> Problem to solve: Below is a listing; restate from it, character for character, the lines beginning at the line holding "51%, 49%, 45% |" and ending at the line holding "The forecast was", both included.

> Data listing:
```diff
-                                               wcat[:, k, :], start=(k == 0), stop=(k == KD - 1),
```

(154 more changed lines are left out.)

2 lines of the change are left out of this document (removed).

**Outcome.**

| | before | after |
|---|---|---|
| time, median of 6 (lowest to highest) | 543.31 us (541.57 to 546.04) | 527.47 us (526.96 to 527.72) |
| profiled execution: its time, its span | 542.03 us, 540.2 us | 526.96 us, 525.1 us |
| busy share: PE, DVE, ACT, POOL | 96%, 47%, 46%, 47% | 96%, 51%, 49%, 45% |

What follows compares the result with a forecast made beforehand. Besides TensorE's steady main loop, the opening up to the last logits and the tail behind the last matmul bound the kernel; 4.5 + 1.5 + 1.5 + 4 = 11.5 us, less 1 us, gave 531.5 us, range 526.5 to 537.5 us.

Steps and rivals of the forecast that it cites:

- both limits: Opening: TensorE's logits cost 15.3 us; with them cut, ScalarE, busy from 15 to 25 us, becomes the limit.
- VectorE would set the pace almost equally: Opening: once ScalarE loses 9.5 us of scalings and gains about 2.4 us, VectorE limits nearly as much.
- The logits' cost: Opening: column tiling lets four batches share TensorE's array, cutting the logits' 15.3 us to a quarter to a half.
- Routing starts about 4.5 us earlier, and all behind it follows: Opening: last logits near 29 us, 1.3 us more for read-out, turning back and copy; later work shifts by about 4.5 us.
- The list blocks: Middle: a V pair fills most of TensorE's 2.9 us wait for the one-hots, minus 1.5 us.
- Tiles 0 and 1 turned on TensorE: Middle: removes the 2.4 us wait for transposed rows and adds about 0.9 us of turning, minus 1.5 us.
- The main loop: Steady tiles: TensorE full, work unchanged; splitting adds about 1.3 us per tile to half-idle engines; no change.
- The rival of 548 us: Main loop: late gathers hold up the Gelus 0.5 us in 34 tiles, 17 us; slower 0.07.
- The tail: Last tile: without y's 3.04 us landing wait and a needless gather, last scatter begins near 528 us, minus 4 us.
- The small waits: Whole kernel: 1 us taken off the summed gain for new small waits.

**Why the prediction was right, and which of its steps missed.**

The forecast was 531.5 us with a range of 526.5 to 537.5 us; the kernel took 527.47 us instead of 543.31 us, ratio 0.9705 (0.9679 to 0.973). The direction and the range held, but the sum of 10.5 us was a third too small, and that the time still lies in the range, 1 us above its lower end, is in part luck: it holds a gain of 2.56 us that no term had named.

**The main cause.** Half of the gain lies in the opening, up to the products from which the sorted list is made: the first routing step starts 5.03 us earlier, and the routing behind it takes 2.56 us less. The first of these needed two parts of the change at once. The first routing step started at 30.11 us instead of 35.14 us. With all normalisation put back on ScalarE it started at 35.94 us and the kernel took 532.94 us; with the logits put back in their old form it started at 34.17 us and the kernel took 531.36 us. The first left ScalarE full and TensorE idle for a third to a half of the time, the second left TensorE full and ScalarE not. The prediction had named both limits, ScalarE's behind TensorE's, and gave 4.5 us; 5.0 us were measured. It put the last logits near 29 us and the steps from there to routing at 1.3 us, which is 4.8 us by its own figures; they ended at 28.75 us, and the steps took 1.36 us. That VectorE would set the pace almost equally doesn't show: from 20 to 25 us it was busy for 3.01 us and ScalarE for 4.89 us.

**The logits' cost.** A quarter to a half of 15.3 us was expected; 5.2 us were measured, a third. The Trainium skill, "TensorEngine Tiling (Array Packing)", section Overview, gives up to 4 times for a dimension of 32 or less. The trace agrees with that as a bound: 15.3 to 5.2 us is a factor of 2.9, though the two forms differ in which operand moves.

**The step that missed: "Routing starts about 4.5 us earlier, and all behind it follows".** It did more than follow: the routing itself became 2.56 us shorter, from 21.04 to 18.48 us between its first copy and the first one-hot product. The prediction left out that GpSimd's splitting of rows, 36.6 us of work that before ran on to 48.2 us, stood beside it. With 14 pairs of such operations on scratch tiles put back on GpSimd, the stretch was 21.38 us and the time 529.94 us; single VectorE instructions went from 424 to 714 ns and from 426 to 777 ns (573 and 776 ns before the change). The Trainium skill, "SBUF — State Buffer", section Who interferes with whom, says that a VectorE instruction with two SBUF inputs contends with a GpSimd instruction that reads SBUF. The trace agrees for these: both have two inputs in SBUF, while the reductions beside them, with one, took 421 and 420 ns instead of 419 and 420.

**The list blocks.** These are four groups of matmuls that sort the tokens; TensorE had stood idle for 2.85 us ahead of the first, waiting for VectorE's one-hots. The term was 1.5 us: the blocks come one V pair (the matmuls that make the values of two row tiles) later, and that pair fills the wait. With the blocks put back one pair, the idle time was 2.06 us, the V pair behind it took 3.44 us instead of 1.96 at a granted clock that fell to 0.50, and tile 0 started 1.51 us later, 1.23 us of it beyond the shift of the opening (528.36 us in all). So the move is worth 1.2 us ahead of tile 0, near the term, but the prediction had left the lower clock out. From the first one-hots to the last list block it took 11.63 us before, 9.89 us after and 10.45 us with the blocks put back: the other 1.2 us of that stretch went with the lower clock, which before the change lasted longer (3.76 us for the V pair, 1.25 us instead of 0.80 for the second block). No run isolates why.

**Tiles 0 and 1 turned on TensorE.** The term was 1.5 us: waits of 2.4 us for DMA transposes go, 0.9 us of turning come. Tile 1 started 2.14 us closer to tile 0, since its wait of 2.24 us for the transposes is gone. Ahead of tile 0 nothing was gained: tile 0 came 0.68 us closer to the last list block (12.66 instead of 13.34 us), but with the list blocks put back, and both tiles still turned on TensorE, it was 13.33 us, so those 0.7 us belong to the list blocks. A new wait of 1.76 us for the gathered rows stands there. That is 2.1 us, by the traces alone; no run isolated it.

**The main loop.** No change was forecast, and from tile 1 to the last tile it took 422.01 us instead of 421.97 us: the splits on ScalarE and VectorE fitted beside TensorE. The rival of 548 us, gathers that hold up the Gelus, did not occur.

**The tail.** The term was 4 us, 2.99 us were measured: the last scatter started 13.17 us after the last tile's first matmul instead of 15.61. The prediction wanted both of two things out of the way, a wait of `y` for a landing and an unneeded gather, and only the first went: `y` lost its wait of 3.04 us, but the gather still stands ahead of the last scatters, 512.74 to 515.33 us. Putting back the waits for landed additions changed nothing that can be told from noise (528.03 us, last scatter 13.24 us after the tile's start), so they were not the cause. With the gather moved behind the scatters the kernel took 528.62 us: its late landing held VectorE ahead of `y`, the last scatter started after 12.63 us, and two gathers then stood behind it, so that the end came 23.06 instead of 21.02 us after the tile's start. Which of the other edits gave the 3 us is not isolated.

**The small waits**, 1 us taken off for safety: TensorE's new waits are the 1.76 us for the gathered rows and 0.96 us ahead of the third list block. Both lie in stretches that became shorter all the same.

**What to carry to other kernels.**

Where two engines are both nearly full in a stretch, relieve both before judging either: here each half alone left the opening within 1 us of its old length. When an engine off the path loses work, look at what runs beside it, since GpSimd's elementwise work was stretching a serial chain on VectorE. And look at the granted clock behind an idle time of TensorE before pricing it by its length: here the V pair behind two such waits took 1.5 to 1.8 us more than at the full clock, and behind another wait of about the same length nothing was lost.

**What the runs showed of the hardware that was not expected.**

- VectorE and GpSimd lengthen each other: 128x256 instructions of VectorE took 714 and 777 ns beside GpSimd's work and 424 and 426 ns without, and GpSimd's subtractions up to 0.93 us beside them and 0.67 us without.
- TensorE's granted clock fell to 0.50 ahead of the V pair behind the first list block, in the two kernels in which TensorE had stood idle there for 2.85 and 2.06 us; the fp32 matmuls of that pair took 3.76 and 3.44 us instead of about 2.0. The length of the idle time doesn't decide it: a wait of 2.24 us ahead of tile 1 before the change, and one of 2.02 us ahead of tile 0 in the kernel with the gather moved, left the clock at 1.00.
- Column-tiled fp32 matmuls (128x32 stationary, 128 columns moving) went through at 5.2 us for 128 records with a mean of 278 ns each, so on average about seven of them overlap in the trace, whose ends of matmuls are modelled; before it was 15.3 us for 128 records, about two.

> Completed task:
| busy share: PE, DVE, ACT, POOL | 96%, 47%, 46%, 47% | 96%, 51%, 49%, 45% |

What follows compares the result with a forecast made beforehand. Besides TensorE's steady main loop, the opening up to the last logits and the tail behind the last matmul bound the kernel; 4.5 + 1.5 + 1.5 + 4 = 11.5 us, less 1 us, gave 531.5 us, range 526.5 to 537.5 us.

Steps and rivals of the forecast that it cites:

- both limits: Opening: TensorE's logits cost 15.3 us; with them cut, ScalarE, busy from 15 to 25 us, becomes the limit.
- VectorE would set the pace almost equally: Opening: once ScalarE loses 9.5 us of scalings and gains about 2.4 us, VectorE limits nearly as much.
- The logits' cost: Opening: column tiling lets four batches share TensorE's array, cutting the logits' 15.3 us to a quarter to a half.
- Routing starts about 4.5 us earlier, and all behind it follows: Opening: last logits near 29 us, 1.3 us more for read-out, turning back and copy; later work shifts by about 4.5 us.
- The list blocks: Middle: a V pair fills most of TensorE's 2.9 us wait for the one-hots, minus 1.5 us.
- Tiles 0 and 1 turned on TensorE: Middle: removes the 2.4 us wait for transposed rows and adds about 0.9 us of turning, minus 1.5 us.
- The main loop: Steady tiles: TensorE full, work unchanged; splitting adds about 1.3 us per tile to half-idle engines; no change.
- The rival of 548 us: Main loop: late gathers hold up the Gelus 0.5 us in 34 tiles, 17 us; slower 0.07.
- The tail: Last tile: without y's 3.04 us landing wait and a needless gather, last scatter begins near 528 us, minus 4 us.
- The small waits: Whole kernel: 1 us taken off the summed gain for new small waits.

**Why the prediction was right, and which of its steps missed.**

The forecast was 531.5 us with a range of 526.5 to 537.5 us; the kernel took 527.47 us instead of 543.31 us, ratio 0.9705 (0.9679 to 0.973). The direction and the range held, but the sum of 10.5 us was a third too small, and that the time still lies in the range, 1 us above its lower end, is in part luck: it holds a gain of 2.56 us that no term had named.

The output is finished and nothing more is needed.